1. Make a sketch of the feasibility region defined by the following constraints. Label the edges of the region with numbers; label the extrema with letters. Find and present the coordinates of the extrema. Assume that x and y are both equal to or greater than zero.
Version B: 2y<=2x, 2x+3y<=15, 3y>=x, x>=1
2. The constraints on a particular manufacturing process are shown on the right. The extrema of the feasibility region have been calculated and plotted.
Using the profit function given below, calculate the profit (value of P) at each extrema.
P=x-2y
At which extremum is the profit the maximum? The minimum? (A negative profit is a loss. The minimum profit is either the smallest positive profit, or the largest loss.)
3. Eye-Full Optics assembles astronomical telescopes (x), premium binoculars (y) and student-grade microscopes (z) from imported parts.

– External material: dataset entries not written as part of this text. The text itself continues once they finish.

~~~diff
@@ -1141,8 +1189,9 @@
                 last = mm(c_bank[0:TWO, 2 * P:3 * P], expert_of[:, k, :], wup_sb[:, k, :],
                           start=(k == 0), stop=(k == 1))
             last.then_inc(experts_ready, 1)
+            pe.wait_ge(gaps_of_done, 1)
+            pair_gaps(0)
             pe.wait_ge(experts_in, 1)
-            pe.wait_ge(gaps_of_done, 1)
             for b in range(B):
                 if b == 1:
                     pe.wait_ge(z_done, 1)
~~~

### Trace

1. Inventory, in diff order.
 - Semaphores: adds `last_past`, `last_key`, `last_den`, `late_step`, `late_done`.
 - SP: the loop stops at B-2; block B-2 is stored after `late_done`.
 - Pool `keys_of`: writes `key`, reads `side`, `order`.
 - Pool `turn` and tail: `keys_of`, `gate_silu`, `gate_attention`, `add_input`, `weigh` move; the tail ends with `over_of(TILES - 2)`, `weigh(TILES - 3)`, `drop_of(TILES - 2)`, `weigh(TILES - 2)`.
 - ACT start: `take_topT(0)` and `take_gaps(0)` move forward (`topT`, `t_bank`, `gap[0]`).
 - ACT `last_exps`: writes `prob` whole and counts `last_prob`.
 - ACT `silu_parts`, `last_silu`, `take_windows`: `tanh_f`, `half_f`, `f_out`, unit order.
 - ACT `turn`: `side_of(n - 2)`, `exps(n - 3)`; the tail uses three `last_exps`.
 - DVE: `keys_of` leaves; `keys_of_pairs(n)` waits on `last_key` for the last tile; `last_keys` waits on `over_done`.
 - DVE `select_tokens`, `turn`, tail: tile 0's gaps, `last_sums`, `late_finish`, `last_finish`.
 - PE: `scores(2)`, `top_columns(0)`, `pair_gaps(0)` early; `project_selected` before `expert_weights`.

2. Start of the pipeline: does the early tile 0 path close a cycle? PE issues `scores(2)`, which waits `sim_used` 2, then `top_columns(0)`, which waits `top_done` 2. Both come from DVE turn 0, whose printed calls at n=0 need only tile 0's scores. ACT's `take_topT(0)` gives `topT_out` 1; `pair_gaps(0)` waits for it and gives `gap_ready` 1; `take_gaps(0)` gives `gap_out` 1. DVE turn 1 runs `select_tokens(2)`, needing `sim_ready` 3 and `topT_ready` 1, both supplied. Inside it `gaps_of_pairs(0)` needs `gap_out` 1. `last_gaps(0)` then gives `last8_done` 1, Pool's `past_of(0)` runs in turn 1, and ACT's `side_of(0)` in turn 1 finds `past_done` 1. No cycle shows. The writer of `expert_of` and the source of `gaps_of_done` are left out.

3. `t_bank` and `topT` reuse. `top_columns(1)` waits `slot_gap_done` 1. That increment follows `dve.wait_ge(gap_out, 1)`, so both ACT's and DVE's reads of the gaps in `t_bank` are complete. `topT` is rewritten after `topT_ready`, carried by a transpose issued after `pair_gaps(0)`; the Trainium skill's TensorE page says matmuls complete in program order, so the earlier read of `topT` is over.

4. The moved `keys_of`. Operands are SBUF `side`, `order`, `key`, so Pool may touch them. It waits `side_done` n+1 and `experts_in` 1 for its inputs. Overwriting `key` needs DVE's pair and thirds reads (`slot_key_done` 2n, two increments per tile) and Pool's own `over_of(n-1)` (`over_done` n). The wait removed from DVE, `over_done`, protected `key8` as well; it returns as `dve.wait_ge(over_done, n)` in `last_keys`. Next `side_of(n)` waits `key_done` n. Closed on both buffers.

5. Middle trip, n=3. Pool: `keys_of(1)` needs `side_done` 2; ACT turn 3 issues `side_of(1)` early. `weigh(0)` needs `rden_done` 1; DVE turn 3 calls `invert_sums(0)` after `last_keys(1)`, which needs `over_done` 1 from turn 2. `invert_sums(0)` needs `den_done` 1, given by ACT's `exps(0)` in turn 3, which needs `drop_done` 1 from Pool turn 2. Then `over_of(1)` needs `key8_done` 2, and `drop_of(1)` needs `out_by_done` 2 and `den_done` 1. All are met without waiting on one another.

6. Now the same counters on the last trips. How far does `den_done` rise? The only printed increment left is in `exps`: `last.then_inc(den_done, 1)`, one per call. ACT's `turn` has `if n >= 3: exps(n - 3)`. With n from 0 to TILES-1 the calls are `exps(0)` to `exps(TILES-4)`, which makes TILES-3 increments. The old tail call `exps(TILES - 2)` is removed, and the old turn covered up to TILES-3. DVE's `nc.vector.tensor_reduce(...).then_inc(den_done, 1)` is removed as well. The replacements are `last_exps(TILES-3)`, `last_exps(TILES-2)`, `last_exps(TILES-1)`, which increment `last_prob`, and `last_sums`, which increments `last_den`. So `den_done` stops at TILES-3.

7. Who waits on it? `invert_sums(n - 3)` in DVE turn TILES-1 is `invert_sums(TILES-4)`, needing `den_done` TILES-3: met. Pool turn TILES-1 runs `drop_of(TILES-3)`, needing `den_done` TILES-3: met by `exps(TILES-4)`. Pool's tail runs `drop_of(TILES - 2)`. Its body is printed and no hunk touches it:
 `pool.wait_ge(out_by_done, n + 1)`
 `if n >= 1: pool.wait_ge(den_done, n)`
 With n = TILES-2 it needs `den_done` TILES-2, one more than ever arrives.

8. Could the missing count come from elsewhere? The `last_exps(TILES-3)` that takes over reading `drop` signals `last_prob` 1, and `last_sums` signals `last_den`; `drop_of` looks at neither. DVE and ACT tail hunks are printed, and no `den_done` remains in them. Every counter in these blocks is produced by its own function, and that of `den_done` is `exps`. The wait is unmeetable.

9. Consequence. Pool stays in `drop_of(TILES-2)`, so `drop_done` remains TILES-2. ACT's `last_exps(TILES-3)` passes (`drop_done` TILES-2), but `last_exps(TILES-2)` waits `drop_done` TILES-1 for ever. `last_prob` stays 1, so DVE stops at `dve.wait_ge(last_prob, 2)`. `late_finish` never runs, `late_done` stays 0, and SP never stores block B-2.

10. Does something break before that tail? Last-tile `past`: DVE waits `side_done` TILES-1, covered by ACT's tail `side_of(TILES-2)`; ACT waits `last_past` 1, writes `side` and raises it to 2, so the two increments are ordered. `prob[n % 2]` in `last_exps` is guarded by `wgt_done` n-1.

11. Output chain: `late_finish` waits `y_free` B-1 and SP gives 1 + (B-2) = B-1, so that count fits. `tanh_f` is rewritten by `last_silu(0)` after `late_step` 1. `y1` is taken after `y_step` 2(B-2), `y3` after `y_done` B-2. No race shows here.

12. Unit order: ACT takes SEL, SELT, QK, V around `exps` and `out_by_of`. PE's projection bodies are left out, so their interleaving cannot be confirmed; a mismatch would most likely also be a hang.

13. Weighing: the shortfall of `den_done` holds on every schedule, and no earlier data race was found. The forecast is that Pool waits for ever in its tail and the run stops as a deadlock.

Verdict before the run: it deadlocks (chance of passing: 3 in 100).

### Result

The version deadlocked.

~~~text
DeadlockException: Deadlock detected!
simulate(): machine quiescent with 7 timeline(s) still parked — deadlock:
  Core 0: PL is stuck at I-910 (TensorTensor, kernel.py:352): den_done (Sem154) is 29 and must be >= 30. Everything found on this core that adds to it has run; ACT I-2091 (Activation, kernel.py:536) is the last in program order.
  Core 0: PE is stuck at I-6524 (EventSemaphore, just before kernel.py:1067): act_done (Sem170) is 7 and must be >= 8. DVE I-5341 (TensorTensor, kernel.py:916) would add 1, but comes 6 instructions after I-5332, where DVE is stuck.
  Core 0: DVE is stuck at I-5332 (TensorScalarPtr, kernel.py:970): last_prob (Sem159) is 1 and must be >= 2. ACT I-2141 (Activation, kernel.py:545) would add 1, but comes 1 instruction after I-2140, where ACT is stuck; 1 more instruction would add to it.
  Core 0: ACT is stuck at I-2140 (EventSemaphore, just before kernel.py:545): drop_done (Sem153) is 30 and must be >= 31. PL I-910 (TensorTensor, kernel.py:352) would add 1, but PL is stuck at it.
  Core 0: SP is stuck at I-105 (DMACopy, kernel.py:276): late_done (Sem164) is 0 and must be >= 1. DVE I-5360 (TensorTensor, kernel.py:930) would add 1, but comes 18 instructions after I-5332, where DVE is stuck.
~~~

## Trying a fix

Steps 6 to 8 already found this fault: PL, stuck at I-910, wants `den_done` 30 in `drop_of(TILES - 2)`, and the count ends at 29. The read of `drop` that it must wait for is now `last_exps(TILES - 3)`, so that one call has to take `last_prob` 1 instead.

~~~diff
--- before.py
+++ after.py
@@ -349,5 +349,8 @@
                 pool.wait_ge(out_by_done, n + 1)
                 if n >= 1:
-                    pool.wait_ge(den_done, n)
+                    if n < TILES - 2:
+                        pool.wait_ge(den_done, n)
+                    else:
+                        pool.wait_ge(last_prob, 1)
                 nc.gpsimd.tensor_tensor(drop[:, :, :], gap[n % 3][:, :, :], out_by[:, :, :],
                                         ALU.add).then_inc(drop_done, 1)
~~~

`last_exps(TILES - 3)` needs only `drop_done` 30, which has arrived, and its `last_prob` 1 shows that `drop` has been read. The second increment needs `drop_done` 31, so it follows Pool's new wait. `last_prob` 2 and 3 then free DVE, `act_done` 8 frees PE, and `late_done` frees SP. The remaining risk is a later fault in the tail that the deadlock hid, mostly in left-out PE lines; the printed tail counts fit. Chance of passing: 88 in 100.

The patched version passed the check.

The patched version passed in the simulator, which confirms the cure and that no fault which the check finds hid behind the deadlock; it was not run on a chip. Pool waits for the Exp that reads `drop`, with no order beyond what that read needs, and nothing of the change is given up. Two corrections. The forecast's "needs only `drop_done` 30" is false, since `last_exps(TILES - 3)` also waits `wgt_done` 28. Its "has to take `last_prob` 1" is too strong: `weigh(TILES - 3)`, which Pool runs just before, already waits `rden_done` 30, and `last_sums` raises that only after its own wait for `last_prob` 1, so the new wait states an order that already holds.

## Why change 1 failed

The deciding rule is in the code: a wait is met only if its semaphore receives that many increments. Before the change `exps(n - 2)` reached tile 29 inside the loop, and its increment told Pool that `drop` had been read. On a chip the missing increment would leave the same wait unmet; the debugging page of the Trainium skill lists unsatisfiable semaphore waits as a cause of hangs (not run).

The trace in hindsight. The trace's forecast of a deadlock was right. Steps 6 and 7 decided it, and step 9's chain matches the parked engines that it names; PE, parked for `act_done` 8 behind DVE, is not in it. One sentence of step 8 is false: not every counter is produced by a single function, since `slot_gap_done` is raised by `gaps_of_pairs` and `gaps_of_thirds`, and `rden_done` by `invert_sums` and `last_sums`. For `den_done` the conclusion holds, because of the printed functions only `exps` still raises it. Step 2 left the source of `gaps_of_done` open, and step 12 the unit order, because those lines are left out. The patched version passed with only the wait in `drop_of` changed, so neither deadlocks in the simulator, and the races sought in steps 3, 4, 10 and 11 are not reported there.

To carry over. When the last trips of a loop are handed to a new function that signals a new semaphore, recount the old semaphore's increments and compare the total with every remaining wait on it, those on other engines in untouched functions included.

Each telescope takes one hour to assemble, each pair of binoculars two hours, and each microscope three hours; the availability of skilled labor limits assembly work to 1000 hours per day. Eye-Full has a contract with FedEx, and must ship no less than 400 items per day. A contract with a major retailer requires them to deliver a minimum of 100 telescopes, 250 binocs, and 50 microscopes per day. But there are supply limitations. The telescopes and binocs are shipped with the same eyepieces; each scope has one, and each pair of binocs has two. The subcontractor who supplies the eyepieces can only furnish 800 per day. Similarly, both the binocs and the microscopes use the same prisms; each pair of binocs needs two, and each microscope needs four. The prism supplier can only ship Eye-Full 1600 per day.
If Eye-Full makes a profit on $150 on each scope, $220 on each pair of binocs, and $300 on each microscope, how many of each should the company manufacture each day? What is its daily profit?